START The records
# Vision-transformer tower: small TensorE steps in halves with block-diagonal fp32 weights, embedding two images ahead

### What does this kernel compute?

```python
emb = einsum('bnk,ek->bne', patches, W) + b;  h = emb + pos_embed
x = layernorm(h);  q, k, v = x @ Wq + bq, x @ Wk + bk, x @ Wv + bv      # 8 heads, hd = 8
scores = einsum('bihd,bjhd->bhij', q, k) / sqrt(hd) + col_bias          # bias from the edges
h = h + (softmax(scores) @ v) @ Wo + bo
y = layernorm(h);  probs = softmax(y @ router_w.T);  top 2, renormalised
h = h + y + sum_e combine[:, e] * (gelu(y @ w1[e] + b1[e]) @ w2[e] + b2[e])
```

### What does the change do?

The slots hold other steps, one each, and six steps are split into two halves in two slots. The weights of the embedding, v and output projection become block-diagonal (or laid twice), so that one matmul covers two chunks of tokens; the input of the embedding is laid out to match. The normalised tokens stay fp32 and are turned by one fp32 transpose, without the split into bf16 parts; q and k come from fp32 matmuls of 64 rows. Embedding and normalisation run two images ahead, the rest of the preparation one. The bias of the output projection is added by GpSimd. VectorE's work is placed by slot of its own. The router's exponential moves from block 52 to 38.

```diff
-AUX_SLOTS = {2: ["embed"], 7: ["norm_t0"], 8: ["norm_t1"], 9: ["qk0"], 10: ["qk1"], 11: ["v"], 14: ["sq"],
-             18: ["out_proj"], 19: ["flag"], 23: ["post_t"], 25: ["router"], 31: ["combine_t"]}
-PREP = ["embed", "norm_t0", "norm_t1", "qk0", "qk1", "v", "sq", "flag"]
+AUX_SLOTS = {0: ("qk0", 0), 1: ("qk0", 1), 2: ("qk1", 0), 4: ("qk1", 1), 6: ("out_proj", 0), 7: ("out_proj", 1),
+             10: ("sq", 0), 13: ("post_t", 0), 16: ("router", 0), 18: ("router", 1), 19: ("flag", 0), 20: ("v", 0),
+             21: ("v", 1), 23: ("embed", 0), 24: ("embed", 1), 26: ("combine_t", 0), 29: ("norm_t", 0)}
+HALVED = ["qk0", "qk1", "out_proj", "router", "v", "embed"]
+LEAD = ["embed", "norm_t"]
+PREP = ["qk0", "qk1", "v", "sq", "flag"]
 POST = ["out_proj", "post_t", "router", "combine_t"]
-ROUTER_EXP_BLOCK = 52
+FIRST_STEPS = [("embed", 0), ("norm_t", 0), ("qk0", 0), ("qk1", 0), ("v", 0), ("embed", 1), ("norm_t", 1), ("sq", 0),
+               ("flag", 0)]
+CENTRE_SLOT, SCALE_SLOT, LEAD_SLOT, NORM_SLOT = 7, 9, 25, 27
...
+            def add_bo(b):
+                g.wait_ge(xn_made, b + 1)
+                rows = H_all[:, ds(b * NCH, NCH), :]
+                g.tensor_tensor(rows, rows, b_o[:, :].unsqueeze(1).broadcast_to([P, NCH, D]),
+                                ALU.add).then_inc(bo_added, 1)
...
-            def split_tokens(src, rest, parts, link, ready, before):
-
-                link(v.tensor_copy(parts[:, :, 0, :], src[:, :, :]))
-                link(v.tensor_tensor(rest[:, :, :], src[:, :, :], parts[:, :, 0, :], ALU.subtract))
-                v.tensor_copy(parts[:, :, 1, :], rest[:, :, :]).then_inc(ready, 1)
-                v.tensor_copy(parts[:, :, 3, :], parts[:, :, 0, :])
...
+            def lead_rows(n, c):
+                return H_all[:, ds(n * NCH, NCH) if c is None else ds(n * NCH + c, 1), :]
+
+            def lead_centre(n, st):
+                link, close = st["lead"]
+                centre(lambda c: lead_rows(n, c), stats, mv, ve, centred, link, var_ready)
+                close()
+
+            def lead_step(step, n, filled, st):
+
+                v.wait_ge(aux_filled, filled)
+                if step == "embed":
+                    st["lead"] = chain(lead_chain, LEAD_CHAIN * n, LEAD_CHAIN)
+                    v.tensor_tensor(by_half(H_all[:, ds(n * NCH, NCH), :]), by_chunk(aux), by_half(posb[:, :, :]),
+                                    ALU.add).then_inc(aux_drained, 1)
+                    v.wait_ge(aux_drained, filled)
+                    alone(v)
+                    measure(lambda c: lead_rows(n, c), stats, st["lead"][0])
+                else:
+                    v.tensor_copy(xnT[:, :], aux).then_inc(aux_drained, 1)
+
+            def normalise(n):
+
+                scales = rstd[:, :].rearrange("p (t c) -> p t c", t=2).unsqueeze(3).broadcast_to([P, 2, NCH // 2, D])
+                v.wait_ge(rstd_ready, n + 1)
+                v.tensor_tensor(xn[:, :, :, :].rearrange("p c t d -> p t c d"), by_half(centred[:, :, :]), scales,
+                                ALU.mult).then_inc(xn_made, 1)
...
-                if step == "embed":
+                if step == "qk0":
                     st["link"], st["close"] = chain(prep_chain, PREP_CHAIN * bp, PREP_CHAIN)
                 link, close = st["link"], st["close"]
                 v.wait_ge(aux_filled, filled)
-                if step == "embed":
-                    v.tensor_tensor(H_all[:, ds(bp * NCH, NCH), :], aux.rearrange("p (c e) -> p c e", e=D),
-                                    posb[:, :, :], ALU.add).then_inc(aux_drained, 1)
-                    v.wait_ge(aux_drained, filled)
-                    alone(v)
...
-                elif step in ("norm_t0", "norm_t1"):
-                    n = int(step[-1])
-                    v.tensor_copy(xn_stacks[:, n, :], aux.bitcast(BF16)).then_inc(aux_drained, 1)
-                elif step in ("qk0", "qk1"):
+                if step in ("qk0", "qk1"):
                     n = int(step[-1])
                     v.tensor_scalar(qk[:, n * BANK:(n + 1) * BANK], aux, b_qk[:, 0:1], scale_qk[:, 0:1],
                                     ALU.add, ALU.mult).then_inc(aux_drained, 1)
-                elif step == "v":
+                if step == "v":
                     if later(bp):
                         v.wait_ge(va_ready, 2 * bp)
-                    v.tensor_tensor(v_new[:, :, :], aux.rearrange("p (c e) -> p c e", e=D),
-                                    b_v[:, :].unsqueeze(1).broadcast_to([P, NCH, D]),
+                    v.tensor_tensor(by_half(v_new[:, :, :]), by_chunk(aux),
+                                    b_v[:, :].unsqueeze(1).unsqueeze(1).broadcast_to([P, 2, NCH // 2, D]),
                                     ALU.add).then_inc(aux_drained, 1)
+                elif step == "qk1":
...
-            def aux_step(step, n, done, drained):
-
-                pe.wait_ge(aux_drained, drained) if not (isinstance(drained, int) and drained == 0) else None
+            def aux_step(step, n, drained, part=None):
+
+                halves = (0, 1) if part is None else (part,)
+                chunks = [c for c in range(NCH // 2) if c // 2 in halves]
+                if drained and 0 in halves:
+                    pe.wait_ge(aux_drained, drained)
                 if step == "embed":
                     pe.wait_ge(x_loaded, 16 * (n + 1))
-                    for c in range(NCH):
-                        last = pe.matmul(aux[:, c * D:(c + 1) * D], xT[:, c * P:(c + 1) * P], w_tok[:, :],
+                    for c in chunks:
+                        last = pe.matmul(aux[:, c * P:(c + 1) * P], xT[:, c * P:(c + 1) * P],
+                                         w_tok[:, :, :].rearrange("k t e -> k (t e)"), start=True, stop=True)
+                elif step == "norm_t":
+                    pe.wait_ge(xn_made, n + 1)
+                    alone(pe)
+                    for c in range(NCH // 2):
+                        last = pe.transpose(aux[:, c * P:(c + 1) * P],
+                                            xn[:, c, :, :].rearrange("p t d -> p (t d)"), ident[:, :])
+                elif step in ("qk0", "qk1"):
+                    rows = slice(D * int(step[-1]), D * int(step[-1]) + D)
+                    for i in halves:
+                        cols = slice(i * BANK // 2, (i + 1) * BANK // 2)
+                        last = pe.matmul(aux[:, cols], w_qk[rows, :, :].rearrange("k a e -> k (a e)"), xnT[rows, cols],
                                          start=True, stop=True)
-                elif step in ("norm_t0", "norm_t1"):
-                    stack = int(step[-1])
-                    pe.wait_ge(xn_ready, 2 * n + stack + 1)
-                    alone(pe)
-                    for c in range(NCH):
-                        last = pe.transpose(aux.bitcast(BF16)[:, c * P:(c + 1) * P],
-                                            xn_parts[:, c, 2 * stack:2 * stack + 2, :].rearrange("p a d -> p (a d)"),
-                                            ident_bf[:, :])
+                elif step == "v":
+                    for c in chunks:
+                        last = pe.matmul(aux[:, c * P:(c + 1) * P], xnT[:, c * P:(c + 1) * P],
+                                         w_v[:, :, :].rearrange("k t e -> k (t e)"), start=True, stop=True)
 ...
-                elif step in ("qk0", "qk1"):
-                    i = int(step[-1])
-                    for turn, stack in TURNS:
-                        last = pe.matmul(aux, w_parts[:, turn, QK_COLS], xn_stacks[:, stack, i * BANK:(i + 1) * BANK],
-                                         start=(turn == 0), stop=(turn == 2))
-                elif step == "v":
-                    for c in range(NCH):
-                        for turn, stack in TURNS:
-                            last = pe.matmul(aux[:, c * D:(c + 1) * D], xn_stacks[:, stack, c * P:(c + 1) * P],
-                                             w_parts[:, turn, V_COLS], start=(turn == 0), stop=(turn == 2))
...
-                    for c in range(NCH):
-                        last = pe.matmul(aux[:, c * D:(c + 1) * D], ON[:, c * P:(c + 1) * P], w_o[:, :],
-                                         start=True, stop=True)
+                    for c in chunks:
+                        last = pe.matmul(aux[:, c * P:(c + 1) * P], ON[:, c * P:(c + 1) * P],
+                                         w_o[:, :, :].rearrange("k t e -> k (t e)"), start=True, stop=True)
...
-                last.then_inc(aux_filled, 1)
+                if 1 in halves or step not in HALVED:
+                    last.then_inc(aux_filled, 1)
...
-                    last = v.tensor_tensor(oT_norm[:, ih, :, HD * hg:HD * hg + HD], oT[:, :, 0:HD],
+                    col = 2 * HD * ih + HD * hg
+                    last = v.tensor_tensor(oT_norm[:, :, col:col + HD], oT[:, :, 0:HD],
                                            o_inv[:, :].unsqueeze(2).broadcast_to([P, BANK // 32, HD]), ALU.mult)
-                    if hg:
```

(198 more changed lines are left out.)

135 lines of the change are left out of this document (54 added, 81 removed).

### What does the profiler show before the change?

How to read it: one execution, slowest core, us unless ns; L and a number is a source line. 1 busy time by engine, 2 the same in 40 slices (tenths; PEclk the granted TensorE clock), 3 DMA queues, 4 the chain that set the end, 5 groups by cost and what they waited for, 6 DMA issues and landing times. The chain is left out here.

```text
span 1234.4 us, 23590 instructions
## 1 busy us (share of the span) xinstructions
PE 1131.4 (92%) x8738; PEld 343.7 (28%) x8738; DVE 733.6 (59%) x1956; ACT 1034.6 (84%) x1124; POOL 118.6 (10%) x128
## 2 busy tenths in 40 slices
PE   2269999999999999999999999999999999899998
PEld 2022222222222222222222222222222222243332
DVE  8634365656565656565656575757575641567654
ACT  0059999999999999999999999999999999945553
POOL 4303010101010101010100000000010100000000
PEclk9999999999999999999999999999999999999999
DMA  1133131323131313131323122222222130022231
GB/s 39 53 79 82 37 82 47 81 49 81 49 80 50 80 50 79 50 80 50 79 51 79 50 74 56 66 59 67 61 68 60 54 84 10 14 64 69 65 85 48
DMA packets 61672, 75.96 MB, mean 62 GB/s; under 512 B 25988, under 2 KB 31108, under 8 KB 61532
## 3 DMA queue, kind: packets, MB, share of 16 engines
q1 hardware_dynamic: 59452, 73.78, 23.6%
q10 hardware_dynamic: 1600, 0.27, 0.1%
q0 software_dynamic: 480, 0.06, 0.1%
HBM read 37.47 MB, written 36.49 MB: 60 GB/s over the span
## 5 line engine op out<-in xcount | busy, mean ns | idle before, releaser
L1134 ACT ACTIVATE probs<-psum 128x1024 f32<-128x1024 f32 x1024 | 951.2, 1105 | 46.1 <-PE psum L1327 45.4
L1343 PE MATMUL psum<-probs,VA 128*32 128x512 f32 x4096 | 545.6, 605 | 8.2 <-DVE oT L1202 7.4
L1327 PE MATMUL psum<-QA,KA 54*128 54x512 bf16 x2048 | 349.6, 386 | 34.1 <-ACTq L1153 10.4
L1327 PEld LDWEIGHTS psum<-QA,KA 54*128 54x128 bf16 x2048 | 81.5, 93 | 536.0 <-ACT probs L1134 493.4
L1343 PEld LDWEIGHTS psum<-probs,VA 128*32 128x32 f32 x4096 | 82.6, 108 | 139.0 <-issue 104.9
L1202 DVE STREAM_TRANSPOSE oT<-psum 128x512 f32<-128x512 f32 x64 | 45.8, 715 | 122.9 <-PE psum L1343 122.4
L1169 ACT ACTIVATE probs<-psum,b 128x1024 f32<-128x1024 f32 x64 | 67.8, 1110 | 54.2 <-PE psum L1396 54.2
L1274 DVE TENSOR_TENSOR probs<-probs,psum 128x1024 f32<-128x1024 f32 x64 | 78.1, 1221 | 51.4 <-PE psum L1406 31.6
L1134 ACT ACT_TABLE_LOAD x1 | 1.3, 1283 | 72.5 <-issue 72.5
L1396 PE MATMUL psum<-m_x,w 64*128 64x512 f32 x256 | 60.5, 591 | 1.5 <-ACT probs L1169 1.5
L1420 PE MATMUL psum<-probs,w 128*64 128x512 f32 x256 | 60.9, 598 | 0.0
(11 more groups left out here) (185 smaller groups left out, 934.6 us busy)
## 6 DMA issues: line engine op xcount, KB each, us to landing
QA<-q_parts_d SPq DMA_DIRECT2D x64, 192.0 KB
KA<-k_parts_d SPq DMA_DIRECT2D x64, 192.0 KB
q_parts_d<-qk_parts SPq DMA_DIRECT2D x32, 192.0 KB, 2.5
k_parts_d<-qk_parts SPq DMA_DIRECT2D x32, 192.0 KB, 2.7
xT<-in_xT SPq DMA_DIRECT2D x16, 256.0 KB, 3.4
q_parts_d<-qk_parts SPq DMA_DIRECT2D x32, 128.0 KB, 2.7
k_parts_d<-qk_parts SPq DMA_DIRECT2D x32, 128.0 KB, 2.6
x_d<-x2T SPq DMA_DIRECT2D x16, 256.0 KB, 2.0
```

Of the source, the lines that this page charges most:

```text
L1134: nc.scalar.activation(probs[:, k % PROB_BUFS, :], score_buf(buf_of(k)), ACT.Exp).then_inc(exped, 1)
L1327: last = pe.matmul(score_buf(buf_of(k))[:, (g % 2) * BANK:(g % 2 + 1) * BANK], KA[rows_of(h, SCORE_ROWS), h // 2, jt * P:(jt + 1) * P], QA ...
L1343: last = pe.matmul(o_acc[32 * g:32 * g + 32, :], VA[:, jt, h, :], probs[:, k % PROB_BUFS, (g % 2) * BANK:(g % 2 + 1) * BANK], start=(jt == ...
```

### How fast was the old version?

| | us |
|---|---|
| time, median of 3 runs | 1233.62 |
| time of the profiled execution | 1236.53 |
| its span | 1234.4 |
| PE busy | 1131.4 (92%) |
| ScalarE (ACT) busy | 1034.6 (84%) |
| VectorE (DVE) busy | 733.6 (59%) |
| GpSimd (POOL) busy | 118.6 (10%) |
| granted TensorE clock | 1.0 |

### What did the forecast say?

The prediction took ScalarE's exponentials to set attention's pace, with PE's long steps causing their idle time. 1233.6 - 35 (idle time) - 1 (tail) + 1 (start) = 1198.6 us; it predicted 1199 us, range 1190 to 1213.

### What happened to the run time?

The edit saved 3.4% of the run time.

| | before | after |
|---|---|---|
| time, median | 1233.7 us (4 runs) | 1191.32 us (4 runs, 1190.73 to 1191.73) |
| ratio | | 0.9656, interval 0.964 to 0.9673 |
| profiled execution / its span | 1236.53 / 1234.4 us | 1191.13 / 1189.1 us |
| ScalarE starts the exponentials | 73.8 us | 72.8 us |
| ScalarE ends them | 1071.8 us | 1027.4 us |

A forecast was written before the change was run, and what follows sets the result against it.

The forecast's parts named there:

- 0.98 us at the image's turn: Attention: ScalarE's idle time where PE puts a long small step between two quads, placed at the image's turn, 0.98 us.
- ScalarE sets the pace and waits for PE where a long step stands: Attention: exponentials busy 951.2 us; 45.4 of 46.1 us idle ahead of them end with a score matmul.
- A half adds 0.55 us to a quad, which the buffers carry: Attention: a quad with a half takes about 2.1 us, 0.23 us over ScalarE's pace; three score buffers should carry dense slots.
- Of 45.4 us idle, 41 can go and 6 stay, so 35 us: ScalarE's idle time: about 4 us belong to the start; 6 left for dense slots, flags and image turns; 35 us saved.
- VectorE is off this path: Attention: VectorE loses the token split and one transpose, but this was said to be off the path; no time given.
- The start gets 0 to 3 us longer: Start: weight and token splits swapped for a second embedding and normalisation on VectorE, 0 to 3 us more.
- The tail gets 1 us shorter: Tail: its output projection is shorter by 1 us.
END The records
* _Assignment_: Search the entries for the word "HALVED" and show every line that has it.

* _Solution to this task_:
+HALVED = ["qk0", "qk1", "out_proj", "router", "v", "embed"]
+                if 1 in halves or step not in HALVED:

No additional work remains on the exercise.